Building a content graph, part three; Taxonomy design

This article is about the taxonomy component of a content graph. Although the idea of a content graph is centred on links between content objects (the previous article discussed Content graph items and Content graph authors, which suggest an inverse relation of hasAuthor and isAuthorOf), when we look in more detail at content-rich objects such as Content graph items we can exploit another dimension of semantic relations; we can apply classification. Classification using a taxonomy enables us to investigate the aboutness of content. In this article I’m going to describe how I built a taxonomy that would be tailored for classifying or tagging the content that we’ve already created. Here is how this article fits in the flow of earlier and later articles:

  1. Guiding principles for content graphs
  2. Content design for content graphs
  3. Taxonomy design for content graphs (this article)
  4. Middleware design for linking information
  5. Information model design for content graphs
  6. Using a graph database to tie everything together

 

In this article

Setting the scene ^

In this series of talks I am using the PoolParty semantic suite of tools. PoolParty is a commercial product that has at its heart a taxonomy management system useful for creating and managing taxonomies based on the Simple Knowledge Organisation System (or SKOS) format. SKOS is very useful for handling taxonomy information for a number of reasons:

  • It stores rich data properties about taxonomy concepts, beyond just keywords. These include preferred labels in multiple languages, synonyms and definitions.
  • It allows for a variety of object relations between taxonomy concepts, such as broader, narrower and related.
  • As a flavour of RDF, it allows for the import of other ontologies (SKOS is itself an ontology based on the Resource Description Framework or RDF and thus is able to import other ontologies). This allows a taxonomy to take on other, bespoke, object and data properties.
  • Every concept in a SKOS taxonomy has a Uniform Resource Identifier (URI). As well as conferring flexibility in terms of allowing mutable properties such as preferred labels without losing the identity of an unique concept, the URI is the foundation of the ability to link taxonomy concept information with other information objects (such as content) using semantic relations.

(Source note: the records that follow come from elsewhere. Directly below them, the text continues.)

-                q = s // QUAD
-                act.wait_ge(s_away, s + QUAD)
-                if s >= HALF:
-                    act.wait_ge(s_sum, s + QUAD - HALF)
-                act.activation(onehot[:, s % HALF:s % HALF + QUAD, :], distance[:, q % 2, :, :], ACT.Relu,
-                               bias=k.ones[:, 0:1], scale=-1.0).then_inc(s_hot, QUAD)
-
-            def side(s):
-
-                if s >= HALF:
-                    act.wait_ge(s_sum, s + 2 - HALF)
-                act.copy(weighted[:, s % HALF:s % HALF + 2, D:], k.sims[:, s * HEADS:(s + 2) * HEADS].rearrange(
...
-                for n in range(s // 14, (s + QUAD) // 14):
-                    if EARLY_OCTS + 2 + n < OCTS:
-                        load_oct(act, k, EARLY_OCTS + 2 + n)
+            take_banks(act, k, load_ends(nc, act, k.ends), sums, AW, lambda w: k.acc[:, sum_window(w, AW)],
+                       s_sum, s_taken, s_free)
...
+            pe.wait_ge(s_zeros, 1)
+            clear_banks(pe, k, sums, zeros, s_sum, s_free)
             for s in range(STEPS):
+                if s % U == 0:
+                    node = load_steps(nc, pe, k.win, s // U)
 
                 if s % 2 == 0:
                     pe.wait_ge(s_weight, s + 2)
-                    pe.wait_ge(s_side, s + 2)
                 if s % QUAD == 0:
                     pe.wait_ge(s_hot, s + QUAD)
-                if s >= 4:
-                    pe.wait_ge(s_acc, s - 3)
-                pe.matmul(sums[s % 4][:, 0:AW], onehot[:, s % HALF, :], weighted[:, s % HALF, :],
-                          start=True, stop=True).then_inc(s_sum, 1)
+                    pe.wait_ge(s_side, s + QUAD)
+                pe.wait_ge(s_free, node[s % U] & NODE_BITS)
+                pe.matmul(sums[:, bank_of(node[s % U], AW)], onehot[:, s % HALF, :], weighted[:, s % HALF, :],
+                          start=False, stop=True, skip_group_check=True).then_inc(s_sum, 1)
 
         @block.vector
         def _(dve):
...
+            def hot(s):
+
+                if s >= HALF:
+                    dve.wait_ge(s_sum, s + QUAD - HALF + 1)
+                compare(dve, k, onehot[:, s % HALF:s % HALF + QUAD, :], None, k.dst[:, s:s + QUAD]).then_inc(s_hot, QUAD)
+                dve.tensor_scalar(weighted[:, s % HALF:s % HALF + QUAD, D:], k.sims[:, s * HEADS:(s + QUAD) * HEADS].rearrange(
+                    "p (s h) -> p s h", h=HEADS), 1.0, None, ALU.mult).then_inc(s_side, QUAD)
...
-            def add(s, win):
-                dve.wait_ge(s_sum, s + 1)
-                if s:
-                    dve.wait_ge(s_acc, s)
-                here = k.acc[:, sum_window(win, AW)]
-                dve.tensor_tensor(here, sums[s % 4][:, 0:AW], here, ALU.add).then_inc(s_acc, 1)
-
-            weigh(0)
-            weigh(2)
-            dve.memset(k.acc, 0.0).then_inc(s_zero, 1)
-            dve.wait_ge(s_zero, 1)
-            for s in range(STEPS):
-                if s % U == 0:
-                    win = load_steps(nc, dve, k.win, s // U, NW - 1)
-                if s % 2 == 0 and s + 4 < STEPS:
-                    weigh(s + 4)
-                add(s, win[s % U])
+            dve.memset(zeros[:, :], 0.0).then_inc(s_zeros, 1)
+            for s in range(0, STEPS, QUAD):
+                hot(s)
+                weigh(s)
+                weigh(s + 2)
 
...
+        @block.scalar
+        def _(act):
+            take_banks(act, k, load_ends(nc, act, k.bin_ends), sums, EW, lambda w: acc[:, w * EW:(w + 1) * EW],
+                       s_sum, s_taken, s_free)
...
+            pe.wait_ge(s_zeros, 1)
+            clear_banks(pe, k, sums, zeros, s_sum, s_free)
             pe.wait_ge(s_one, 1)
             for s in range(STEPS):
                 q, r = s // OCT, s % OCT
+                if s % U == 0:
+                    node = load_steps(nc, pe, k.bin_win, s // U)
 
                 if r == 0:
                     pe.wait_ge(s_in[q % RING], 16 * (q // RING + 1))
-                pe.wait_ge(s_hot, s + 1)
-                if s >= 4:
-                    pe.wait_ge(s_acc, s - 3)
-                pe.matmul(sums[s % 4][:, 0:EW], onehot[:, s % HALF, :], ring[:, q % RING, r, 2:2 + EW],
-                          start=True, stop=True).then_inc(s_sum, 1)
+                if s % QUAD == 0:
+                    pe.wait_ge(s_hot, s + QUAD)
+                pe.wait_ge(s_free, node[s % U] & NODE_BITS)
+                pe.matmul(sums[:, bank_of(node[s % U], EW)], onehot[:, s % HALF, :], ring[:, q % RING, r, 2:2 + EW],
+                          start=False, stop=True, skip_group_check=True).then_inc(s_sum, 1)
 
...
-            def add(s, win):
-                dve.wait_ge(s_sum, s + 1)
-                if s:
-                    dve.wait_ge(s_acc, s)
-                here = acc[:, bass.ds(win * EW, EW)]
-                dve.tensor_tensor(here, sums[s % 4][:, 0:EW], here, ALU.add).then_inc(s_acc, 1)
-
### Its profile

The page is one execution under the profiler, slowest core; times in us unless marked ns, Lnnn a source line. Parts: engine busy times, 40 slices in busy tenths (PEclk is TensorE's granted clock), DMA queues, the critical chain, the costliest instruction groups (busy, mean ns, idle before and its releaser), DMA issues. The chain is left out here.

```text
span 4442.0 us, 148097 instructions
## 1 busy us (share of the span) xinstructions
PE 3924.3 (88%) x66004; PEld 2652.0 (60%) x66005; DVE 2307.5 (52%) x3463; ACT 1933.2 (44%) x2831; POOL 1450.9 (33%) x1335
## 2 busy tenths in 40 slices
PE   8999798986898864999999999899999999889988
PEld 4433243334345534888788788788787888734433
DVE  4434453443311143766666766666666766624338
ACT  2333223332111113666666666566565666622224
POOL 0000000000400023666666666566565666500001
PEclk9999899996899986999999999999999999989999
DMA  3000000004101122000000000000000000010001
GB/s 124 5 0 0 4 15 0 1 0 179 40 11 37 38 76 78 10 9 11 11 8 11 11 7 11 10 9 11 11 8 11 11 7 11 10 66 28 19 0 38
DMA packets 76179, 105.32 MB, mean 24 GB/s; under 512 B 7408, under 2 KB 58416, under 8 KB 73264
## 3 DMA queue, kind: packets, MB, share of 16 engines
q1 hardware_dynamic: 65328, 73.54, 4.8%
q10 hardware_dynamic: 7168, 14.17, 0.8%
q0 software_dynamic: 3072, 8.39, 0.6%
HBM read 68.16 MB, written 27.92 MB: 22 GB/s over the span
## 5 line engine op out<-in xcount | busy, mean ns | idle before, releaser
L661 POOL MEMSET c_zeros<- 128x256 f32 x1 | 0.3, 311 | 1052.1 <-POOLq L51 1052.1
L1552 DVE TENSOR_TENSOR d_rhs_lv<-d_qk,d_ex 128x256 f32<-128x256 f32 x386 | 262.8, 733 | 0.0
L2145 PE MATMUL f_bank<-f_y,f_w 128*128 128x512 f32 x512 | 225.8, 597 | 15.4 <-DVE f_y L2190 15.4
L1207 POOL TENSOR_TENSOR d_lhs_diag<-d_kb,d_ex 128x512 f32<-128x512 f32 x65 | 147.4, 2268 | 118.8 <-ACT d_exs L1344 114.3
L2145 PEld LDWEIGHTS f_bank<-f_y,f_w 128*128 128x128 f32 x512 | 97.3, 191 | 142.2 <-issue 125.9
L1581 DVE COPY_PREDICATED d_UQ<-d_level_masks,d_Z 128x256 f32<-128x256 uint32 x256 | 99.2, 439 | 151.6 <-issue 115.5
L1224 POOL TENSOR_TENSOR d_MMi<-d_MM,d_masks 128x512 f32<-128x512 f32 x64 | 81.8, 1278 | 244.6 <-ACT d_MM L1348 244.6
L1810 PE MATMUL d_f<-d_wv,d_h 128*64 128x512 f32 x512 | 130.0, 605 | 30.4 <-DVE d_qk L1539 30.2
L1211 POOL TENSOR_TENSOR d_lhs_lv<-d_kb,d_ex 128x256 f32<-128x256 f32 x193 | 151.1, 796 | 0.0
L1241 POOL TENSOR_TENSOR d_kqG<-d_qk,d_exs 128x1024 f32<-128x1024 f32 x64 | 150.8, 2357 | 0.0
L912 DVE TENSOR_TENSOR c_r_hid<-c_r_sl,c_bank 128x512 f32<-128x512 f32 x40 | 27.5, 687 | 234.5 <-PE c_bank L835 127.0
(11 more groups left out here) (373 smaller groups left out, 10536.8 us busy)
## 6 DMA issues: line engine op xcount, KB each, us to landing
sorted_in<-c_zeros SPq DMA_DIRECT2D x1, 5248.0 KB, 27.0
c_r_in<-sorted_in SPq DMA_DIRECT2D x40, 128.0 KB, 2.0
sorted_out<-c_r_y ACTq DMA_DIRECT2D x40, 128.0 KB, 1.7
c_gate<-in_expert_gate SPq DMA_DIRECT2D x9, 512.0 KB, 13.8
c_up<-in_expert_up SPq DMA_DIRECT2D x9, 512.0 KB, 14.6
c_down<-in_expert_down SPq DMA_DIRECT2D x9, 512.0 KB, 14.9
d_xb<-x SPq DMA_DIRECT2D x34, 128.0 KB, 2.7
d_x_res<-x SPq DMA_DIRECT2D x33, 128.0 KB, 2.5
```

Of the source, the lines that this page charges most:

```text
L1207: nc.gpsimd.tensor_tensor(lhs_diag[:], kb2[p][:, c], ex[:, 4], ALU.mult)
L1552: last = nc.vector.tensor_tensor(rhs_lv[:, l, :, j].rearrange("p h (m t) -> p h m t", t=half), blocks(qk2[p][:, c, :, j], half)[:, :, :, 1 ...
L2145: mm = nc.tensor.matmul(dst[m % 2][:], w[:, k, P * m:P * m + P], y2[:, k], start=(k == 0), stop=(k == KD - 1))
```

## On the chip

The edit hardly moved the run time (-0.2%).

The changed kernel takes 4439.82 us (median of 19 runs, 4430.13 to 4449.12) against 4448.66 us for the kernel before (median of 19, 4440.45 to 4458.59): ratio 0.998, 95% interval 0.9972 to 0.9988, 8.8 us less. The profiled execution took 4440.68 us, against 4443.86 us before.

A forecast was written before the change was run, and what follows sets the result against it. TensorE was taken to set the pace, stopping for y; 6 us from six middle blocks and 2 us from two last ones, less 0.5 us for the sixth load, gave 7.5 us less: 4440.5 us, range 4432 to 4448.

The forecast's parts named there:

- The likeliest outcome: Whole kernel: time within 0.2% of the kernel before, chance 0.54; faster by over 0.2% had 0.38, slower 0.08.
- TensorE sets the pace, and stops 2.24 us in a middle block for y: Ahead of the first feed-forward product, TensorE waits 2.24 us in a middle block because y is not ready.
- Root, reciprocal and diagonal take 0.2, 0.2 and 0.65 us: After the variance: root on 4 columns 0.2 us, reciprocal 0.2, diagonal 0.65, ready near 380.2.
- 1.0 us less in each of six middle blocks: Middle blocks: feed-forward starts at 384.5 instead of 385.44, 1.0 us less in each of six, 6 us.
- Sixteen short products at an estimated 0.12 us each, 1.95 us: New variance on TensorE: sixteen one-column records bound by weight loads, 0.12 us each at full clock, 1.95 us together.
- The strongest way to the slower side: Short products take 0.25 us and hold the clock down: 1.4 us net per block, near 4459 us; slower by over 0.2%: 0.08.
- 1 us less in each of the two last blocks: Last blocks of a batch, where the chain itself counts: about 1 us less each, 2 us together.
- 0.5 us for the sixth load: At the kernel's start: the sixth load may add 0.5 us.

PoolParty also has some useful more advanced features, including the Corpus Management and Extractor tools. These are the key to allowing us to analyse content and suggest concepts suitable for classification.

An initial taxonomy ^

For the source of content component in our content graph, I have been using the arXiv library which has a curated set of articles on scientific topics. These articles are tagged using a simple taxonomy (see here: https://arxiv.org/category_taxonomy). The category taxonomy has eight top-level categories with a second level of sub-categories. These are described using a two letter dotted nomenclature (so, for example, Computer Science / Artificial Intelligence is abbreviated to cs.AI).

While eminently suited to the needs of the arXive library, I wanted to have a more elaborate taxonomy for building a content graph. So I built a simple taxonomy based on these categories and sub-categories, and elaborated and added further levels where it seemed to make sense from a taxonomy point of view.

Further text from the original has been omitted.